Sonderkommando members did not participate directly in killing; that responsibility was reserved for the SS, while the Sonderkommandos primary duty was disposing of the corpses. In most cases, they were inducted immediately upon arrival at the camp and forced into the position under threat of death. They were not given any advance notice of the tasks they would have to perform. To their horror, sometimes the Sonderkommando inductees would discover members of their own family amid the bodies. They had no way to refuse or resign other than by killing themselves. In some places and environments, the Sonderkommandos might be euphemistically called Arbeitsjuden (Jews for work). At other times, Sonderkommandos were called Hilflinge (helpers). At Birkenau the Sonderkommandos numbered up to 400 people by 1943 and, when Hungarian Jews were deported there in 1944, their numbers swelled to more than 900 persons, in order to keep up with the increased rounds of murder and extermination.

Because the Germans needed the Sonderkommandos to remain physically able, they were granted much less squalid living conditions than other inmates: they slept in their own barracks and were allowed to keep and use various goods such as food, medicines and cigarettes brought into camp by those who were sent to the gas chambers. Unlike ordinary inmates, they were not normally subject to arbitrary killing by guards. Their livelihood and utility were determined by how efficiently they could keep the Nazi death factory running. As a result, Sonderkommando members survived longer in the death camps than other prisoners – but few survived the war.

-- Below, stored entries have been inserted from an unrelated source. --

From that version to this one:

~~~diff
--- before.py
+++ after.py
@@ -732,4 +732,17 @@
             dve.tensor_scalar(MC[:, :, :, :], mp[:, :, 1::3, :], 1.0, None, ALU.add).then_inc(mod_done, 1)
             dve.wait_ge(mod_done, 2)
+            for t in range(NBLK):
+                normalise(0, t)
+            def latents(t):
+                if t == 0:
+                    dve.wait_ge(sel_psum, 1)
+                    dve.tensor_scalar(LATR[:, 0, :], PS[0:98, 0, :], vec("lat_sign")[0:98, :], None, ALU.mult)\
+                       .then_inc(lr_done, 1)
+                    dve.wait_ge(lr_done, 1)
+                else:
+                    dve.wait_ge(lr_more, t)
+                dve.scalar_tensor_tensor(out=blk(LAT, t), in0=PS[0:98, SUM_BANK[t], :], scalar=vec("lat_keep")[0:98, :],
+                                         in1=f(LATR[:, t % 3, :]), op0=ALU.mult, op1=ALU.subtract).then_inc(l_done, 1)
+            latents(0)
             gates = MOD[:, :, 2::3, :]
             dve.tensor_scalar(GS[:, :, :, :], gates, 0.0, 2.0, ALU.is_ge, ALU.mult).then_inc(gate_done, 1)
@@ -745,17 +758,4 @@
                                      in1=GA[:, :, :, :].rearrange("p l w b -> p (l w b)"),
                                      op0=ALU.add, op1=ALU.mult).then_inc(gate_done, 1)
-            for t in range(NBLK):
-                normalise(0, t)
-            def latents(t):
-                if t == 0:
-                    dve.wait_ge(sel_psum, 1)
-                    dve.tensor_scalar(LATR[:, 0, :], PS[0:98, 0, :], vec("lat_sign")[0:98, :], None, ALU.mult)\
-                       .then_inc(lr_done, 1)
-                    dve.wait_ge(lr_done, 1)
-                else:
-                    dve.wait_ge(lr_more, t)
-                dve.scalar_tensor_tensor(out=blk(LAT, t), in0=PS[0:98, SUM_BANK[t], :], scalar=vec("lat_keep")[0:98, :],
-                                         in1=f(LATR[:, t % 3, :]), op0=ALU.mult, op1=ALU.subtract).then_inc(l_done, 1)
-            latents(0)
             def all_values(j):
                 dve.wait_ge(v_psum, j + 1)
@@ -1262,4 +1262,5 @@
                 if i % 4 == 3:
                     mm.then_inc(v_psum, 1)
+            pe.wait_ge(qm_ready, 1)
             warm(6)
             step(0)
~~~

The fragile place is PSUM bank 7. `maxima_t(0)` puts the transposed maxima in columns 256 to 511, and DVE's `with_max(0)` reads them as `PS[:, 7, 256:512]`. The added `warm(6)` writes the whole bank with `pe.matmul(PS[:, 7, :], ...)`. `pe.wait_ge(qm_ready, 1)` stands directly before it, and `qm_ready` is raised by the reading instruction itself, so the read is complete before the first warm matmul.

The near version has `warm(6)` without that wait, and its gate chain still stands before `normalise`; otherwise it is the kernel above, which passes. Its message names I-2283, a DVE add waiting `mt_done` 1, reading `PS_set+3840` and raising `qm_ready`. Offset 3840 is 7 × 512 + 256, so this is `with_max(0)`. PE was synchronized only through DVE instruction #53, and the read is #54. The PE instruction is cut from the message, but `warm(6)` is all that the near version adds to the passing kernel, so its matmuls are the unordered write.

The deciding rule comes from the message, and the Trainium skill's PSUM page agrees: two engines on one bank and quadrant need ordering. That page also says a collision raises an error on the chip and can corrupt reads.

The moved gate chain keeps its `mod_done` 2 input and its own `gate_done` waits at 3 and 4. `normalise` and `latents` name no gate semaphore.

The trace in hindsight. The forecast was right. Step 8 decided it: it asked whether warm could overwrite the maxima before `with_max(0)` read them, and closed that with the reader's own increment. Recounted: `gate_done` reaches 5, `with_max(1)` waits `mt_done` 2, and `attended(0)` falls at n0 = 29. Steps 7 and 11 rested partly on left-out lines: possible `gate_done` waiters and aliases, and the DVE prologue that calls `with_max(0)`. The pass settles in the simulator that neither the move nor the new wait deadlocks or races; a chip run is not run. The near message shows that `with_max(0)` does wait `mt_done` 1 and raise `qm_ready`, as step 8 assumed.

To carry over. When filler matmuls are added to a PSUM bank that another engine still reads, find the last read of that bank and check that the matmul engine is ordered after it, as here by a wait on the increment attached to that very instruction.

As they had detailed knowledge of the Nazis' practice of mass murder, the Sonderkommando were considered Geheimnisträger – bearers of secrets. As such, they were held in isolation away from prisoners being used as slave labor (see SS Main Economic and Administrative Office). There was a belief that every three months, according to SS policy, almost all the Sonderkommandos working in the death camps' killing areas would be gassed themselves and replaced with new arrivals to ensure secrecy, and that some inmates survived for up to a year or more because they possessed specialist skills. Usually, the task of a new Sonderkommando unit would be to dispose of the bodies of their predecessors. Research has calculated that from the creation of a death camp's first Sonderkommando to the liquidation of the camp, there were approximately 14 generations of Sonderkommando. However, according to historian Igor Bartosik, author of Witnesses from the Pit of Hell: History of the Auschwitz Sonderkommando (2022) published by the Auschwitz Museum, the renewed exterminations of the Auschwitz-Birkenau Sonderkommandos are a myth, since such an extermination only took place there once. "Nor was it true that prisoners were selected for their technical expertise. After a cursory inspection, they were selected merely in view of their apparent ability to work," wrote Bartosik.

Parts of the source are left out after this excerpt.